Barbara: Hollywood needs help from us in crafting an ethics of art and entertainment. Without giving artists a list of "Thou Shalt Nots" that they will just ignore anyway, we can still have an impact by reminding them of the huge potential for good that is in their hands through the cinema. The cinema can make people want to be heroes. It can connect us to each other through the pathos of drama and the joy of comedy. The cinema can draw us into solidarity with those who suffer and lead us to want to make a better world.

The ethical question to put to artists is, "If you have the power in your hands to do all these good things, isn't it an ethical problem if you choose not to do them? Isn't that the secular man's biggest complaint against God - that he doesn't use his power to circumvent evil?

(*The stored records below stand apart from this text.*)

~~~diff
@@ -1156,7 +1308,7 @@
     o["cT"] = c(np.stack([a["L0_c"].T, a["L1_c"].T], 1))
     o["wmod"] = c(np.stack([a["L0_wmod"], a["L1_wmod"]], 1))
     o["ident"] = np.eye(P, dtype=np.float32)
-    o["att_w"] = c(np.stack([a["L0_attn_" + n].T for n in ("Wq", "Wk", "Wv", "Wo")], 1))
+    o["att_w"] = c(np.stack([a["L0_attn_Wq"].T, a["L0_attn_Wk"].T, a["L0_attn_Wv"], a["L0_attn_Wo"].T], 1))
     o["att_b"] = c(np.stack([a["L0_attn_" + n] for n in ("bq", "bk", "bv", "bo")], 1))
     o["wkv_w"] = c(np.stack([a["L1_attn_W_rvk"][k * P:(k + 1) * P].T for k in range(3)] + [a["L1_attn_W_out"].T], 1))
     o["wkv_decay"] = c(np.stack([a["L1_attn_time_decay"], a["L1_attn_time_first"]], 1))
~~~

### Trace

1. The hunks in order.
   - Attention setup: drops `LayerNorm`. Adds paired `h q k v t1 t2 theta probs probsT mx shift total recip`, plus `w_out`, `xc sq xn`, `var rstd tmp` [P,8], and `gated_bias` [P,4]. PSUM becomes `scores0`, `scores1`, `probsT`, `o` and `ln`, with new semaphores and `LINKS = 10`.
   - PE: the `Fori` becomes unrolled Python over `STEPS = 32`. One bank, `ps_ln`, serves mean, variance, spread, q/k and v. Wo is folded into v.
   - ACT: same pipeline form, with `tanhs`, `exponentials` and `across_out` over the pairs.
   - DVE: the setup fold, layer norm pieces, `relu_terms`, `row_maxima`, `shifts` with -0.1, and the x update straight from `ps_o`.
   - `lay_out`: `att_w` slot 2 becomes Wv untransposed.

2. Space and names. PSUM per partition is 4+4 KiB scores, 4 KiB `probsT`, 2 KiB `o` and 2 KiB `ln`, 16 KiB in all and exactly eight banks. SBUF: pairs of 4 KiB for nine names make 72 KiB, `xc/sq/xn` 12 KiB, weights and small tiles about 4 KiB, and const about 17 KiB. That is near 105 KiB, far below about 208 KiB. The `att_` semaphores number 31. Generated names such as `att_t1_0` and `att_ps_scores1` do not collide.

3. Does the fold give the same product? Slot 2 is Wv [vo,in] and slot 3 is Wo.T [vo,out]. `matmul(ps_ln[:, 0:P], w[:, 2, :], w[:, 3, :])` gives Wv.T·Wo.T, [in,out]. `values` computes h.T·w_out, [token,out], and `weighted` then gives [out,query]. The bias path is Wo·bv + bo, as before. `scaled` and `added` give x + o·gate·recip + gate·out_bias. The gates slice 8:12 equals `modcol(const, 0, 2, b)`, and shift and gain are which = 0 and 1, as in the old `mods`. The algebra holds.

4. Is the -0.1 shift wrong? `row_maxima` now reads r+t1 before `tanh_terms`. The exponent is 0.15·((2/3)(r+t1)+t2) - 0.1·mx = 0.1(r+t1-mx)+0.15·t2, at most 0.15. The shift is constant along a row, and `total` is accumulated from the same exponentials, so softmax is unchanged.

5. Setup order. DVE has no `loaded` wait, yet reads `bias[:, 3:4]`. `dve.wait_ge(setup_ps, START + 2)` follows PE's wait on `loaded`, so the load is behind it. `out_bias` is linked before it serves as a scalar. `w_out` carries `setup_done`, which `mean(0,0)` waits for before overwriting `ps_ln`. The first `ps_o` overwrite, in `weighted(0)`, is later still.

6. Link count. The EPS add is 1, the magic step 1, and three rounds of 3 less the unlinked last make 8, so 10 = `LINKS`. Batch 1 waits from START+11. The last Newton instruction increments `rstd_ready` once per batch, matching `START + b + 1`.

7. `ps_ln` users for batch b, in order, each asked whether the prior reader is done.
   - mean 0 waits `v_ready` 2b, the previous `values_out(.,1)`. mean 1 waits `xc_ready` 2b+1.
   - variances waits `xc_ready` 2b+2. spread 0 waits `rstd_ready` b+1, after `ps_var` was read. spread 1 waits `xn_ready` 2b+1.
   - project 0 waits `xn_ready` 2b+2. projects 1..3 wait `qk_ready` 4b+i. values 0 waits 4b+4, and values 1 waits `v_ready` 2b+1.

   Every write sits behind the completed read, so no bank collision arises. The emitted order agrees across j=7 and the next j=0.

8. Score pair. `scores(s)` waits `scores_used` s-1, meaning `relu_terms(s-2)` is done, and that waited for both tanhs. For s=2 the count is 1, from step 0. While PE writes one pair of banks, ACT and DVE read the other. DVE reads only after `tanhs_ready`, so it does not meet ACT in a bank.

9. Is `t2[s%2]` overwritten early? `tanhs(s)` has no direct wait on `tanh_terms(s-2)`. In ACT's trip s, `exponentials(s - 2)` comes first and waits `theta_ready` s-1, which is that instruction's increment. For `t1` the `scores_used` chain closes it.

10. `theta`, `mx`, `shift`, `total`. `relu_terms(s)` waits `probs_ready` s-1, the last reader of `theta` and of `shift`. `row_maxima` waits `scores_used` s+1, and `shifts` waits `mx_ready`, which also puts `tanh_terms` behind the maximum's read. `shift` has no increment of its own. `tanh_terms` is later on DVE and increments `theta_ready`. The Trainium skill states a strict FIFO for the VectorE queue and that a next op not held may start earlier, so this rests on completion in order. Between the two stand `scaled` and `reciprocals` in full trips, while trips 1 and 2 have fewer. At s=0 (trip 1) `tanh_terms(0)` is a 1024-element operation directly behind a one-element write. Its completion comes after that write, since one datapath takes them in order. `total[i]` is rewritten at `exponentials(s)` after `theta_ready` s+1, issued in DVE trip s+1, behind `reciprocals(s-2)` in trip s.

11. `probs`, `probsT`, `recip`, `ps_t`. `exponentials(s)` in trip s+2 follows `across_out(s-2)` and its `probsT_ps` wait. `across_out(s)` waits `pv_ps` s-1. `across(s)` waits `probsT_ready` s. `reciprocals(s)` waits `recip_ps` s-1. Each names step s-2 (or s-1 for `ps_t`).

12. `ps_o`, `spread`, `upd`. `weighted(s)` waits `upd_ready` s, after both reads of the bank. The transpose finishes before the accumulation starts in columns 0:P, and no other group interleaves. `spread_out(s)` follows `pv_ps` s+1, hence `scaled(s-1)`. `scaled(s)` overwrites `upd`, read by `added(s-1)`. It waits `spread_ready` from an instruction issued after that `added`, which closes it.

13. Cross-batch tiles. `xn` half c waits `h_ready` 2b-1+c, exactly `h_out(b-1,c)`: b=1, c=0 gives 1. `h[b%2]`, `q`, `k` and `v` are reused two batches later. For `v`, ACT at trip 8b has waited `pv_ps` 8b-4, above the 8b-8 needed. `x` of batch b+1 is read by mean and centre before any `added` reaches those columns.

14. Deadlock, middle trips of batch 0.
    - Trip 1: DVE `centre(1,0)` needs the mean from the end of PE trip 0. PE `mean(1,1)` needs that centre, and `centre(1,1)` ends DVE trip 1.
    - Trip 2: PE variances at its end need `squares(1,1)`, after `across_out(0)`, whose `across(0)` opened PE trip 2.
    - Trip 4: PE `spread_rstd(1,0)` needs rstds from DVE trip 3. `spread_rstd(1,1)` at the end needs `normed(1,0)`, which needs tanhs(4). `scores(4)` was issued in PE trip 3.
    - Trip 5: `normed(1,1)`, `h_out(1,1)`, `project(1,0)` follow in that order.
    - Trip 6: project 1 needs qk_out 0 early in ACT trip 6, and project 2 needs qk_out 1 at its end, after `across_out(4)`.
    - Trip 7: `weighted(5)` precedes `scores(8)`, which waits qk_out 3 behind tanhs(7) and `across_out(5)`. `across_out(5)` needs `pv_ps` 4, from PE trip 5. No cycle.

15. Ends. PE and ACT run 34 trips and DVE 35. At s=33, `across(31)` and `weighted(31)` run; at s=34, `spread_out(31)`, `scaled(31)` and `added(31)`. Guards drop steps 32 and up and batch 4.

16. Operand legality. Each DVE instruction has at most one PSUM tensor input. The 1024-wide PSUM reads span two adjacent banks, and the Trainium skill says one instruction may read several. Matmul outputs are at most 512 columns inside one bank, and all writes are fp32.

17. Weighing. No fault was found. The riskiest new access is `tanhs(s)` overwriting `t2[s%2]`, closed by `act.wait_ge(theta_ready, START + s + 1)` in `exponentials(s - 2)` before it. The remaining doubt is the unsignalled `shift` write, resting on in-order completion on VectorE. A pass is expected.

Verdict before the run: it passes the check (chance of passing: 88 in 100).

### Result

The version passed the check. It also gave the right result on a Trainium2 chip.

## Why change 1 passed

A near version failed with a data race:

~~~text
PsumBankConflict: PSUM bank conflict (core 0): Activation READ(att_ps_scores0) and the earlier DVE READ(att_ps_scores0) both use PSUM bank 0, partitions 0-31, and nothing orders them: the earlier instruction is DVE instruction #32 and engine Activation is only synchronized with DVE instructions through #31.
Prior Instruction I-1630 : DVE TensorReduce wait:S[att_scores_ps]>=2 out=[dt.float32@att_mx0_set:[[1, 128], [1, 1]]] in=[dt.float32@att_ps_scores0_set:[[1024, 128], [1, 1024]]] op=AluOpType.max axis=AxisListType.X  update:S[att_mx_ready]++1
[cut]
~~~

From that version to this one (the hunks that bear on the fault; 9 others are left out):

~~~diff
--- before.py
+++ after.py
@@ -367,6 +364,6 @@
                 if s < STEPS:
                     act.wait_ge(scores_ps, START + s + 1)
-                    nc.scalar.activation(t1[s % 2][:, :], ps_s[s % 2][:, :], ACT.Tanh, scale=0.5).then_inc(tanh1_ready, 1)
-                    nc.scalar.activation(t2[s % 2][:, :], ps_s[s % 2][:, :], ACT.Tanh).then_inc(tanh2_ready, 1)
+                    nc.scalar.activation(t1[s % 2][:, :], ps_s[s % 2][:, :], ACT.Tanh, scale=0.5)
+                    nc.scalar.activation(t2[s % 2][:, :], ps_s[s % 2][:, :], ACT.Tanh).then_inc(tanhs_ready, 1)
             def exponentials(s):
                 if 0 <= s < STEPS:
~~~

We need to help the industry move from the famous "right to privacy" towards a sense of sacredness for the human person that is both the object and then the receiver of cinema. The Church could posit a definition of healthy entertainment that would flow from the desire to promote authentic human freedom and development. What kind of cinema helps humans grow? What kind of cinema coarsens the human soul and retards our development? The corporate machine that drives Hollywood will never stop to brood over these questions, but the artistic community, which also has tremendous power is hungry for guidance, and has a passionate longing to make a positive impact on the world. There are many opportunities for the Church in this moment. The only question is, do we have the energy, hope and pastoral love to take them?

Edited from an interview by Barbara Nicolosi in Zenit and a talk she gave at the Catholic University of Valencia in May 2004, also reproduced in ZENIT, the Catholic International News Agency.